►
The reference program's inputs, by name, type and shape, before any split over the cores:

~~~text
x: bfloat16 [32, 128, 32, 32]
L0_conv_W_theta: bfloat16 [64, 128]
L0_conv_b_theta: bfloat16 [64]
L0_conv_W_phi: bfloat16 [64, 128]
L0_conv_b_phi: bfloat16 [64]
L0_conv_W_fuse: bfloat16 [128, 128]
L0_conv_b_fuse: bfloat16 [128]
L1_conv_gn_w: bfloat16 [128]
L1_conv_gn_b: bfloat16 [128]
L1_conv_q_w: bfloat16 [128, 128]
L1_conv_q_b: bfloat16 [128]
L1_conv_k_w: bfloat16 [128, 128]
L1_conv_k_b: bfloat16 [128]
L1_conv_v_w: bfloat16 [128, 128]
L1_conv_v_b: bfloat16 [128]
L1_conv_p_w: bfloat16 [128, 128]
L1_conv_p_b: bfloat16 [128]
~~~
◄
Brief:
An exact copy of the listing above is all the answer should hold.

Answer space:
The reference program's inputs, by name, type and shape, before any split over the cores:

~~~text
x: bfloat16 [32, 128, 32, 32]
L0_conv_W_theta: bfloat16 [64, 128]
L0_conv_b_theta: bfloat16 [64]
L0_conv_W_phi: bfloat16 [64, 128]
L0_conv_b_phi: bfloat16 [64]
L0_conv_W_fuse: bfloat16 [128, 128]
L0_conv_b_fuse: bfloat16 [128]
L1_conv_gn_w: bfloat16 [128]
L1_conv_gn_b: bfloat16 [128]
L1_conv_q_w: bfloat16 [128, 128]
L1_conv_q_b: bfloat16 [128]
L1_conv_k_w: bfloat16 [128, 128]
L1_conv_k_b: bfloat16 [128]
L1_conv_v_w: bfloat16 [128, 128]
L1_conv_v_b: bfloat16 [128]
L1_conv_p_w: bfloat16 [128, 128]
L1_conv_p_b: bfloat16 [128]
~~~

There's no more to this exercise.